Изменить размер шрифта - +

«В пыли и в чаду в низенькой комнатенке толпились удивительно буйные люди… Упруго и размашисто прыгает парень. Его вытолкнули друзья, как обычно с криком и возней, на середину. Девушка вышла позже. (Пугливым и пестрым табуном жмутся в углу женщины.) Девушка как-то величаво и легко выплыла оттуда. Дружными залпами звучат хлопки. Парень взрывается и падает… Приседая, разбрасывает, раскидывает ноги… Стремительно налетает и отскакивает… Вьется, рвется, бесится. А девушка, не обращая на него внимания, чуть покачиваясь, парит по кругу на крыльях…

Но все это быстро надоедает. А потом и вовсе делается скучно…

Я дремал. Откуда-то глухим прибоем врывается гул. Доносятся выкрики, стук, хохот. Там разнузданная и разошедшаяся молодежь разбазаривает свои силы».

Почти проповедническая суровость слышится в этой фразе. Это не стариковское брюзжание, а осуждающая интонация ровесника, уже постигнувшего и быстротечность молодости, и высокую ее цену.

Тамада приказывает отцу жениха привести на свадьбу слепого Рамазана.

«Власть у тамады неограниченная. Он диктатор. Поэтому тамаду называют еще «ханом».

Старик растерялся.

— Говорят, Рамазан болен, — возразил он осторожно.

Тамада нахмурился. Потом резко повернулся к чавушу и зарычал:

— Этот фонарь видишь?

— Вижу.

— Возьми и приведи. Айда!

Сдав палку, чавуш, на ходу накидывая шинель, скрылся за дверью».

По-прежнему отчужденно, с горьким чувством следит за всем этим рассказчик, лишь в редкие минуты сливаясь полностью с описываемой им жизнью.

«Рамазана привели сонного. Он был бледен и ежился. На руках, как единственного больного ребенка, слепой нес агач-хомуз.

Рамазан не сумел отказать просьбам чавуша. Он был послушным и робким, как и все состарившиеся музыканты. Когда, в полночь постучавшись в его мертвую саклю, чавуш грозно заявил о «почетной компании», старик встал и, слабо передвигая ногами, пошел.

…Тамада поднес Рамазану кружку водки.

— Ой, дядя, — сказал он нежно, — выпей, пожалуйста, чтоб сразу загорелось! Вот так! И закуска готова…

Рамазан жалко улыбнулся. Он зажал кружку пальцами и тихо заговорил:

— Я ведь больной, улан хороший, не могу, не делай так…

— Э, пустяки, дядя! Ты не мужчина, что ли? Какой народ просит, видишь?

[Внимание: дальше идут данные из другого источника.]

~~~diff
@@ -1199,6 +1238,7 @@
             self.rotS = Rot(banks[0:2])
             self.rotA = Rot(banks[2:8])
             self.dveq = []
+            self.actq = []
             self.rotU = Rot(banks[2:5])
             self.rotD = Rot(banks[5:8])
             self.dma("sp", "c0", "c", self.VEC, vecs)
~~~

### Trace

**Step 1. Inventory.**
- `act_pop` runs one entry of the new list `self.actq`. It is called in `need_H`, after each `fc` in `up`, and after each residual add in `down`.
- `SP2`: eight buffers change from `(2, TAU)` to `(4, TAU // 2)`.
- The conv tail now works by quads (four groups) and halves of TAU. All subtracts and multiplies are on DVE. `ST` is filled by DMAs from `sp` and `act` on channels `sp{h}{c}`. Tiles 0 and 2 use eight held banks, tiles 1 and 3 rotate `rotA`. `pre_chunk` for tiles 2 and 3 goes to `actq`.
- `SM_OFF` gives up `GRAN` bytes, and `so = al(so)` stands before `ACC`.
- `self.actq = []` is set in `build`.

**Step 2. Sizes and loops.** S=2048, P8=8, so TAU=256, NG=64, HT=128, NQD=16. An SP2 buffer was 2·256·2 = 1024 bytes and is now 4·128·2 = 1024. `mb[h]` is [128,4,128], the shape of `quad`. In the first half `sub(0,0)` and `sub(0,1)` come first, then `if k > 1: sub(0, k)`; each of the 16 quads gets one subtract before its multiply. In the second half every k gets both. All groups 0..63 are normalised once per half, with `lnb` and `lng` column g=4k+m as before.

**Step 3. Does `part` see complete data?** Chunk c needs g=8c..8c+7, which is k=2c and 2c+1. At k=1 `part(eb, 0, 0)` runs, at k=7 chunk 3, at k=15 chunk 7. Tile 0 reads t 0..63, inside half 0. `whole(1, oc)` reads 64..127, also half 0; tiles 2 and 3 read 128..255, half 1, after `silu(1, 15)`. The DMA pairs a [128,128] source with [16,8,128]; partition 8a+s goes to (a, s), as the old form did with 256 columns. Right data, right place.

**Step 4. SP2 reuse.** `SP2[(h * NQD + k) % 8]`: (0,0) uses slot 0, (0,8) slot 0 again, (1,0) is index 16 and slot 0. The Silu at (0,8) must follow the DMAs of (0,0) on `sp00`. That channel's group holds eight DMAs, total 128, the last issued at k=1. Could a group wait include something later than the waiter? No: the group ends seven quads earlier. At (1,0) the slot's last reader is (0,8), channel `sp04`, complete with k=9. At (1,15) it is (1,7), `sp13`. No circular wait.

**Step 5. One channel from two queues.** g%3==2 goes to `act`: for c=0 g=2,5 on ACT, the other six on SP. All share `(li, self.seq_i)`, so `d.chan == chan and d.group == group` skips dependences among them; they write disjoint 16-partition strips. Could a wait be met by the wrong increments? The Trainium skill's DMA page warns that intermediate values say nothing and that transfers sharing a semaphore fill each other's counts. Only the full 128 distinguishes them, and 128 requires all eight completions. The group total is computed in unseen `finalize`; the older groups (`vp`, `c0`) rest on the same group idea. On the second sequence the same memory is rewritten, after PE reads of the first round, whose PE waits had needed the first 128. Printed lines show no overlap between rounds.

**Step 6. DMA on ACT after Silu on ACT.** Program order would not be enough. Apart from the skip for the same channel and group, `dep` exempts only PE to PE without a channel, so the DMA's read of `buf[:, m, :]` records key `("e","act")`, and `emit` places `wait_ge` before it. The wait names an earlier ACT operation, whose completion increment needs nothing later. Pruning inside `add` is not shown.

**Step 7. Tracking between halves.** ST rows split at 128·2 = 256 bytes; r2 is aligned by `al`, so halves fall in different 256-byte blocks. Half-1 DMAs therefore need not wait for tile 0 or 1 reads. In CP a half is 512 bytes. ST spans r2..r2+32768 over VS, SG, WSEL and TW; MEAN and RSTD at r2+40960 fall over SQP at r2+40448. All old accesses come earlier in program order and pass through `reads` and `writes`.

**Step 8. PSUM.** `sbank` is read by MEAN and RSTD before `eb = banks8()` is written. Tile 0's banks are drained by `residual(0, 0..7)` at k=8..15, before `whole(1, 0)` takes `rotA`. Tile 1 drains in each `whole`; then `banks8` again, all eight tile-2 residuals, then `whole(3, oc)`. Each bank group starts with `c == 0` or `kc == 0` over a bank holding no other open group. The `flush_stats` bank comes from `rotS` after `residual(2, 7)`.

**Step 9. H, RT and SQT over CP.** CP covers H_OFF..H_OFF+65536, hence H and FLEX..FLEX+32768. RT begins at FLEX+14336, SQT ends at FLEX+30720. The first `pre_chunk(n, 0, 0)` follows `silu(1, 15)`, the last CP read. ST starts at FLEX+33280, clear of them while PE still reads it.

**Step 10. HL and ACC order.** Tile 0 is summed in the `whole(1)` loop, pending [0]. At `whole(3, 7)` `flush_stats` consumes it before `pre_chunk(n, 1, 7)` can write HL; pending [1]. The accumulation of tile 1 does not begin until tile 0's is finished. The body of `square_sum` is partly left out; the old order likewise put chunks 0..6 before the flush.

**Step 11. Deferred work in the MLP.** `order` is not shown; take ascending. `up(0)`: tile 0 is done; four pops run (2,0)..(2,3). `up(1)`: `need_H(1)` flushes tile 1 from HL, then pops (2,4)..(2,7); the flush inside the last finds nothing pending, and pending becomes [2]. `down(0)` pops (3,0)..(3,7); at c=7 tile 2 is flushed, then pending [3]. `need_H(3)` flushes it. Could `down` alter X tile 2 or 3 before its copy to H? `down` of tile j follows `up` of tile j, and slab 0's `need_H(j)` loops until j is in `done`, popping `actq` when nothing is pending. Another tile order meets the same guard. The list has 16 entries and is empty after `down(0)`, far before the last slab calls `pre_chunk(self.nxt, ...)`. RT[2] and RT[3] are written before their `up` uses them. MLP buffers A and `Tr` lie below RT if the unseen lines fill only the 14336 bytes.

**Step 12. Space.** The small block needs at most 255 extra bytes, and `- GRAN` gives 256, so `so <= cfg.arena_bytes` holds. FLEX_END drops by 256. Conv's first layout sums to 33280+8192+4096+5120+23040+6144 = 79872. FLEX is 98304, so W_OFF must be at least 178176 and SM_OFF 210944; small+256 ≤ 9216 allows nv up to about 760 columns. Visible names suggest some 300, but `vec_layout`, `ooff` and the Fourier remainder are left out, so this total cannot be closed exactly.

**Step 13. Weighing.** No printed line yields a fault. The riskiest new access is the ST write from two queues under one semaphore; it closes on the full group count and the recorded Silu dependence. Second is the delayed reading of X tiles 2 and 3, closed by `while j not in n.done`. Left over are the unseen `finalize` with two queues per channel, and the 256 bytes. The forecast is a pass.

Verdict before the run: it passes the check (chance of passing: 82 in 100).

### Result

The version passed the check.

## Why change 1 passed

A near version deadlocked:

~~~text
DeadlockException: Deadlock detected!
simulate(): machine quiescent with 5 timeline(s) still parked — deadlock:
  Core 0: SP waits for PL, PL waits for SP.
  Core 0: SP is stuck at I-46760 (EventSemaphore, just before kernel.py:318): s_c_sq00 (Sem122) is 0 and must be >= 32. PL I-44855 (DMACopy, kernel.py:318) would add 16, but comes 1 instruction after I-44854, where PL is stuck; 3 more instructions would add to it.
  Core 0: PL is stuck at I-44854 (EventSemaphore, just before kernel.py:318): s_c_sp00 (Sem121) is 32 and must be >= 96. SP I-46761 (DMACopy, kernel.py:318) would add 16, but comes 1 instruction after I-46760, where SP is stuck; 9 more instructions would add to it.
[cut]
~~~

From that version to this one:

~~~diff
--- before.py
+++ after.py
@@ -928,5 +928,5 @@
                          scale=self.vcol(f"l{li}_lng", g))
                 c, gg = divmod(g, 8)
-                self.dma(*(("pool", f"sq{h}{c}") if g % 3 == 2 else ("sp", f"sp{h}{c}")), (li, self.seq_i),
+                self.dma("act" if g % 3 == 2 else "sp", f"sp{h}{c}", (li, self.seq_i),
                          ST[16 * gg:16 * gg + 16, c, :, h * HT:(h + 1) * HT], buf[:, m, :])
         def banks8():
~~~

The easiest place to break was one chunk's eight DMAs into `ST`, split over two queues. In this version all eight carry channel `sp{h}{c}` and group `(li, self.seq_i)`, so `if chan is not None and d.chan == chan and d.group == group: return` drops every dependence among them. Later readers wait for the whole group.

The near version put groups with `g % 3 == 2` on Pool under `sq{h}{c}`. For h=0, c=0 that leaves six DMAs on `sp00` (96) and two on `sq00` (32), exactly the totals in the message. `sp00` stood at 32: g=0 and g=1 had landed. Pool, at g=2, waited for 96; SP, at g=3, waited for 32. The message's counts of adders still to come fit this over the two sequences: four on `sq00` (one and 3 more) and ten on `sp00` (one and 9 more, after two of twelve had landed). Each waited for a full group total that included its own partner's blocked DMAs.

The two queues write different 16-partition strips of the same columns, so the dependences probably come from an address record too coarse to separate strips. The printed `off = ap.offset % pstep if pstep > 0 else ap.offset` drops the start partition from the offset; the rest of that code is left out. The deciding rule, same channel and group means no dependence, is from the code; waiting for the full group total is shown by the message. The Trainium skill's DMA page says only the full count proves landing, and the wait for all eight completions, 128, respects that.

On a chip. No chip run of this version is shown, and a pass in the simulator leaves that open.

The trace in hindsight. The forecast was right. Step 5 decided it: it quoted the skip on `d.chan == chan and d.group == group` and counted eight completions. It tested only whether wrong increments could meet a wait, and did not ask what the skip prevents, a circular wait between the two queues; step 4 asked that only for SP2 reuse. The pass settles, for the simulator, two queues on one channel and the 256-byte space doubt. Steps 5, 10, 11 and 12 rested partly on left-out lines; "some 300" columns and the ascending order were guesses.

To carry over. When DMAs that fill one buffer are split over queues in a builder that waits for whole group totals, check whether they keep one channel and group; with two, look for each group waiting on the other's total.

И улыбнулся подмигивая. Старик, неловко и слабо перебирая пальцами, вслушивался, а мы начали уговаривать».

В этих отрывках из повести, оставшейся незаконченной, есть чрезмерная старательность некоторых описаний, слишком заметное, на глазах читателя совершающееся усилие автора поймать нужное слово («Парень взрывается и падает» — и далее). Все это почти непременные признаки работы молодого литератора, пробивающегося к своей прозе. У больших писателей они исчезают со временем, освобождая место свободно и вольно текущему повествованию. В языковой манере средних литераторов они оседают, как случайные нагромождения валунов, над которыми вода бесцельно закручивается воронками.

«Медлительно, как-то вытянуто и осторожно, как беркут, поводя головою, Рамазан, выжидая, готовился.

И вот я не заметил, как это началось. Только вдруг стало страшно и стыдно за себя почему-то. Какой-то тонкий, глухой туман заволакивал комнату. Мы молчали и думали не думая. Казалось, высекая из агач-хомуза такую теплую, нежно-отчаянную, застарелую жалобу струн, Рамазан разворачивал тягучую, дрожащую сетку и ловил в нее наши сердца…

Я почуял бьющуюся под сердцем боль…

Я не помню слов этой песни, я давно уже позабыл и удивительную музыку ее, но всегда, когда говорят мне о прошлом Дагестана, я мучительно переживаю ее незатейливое содержание.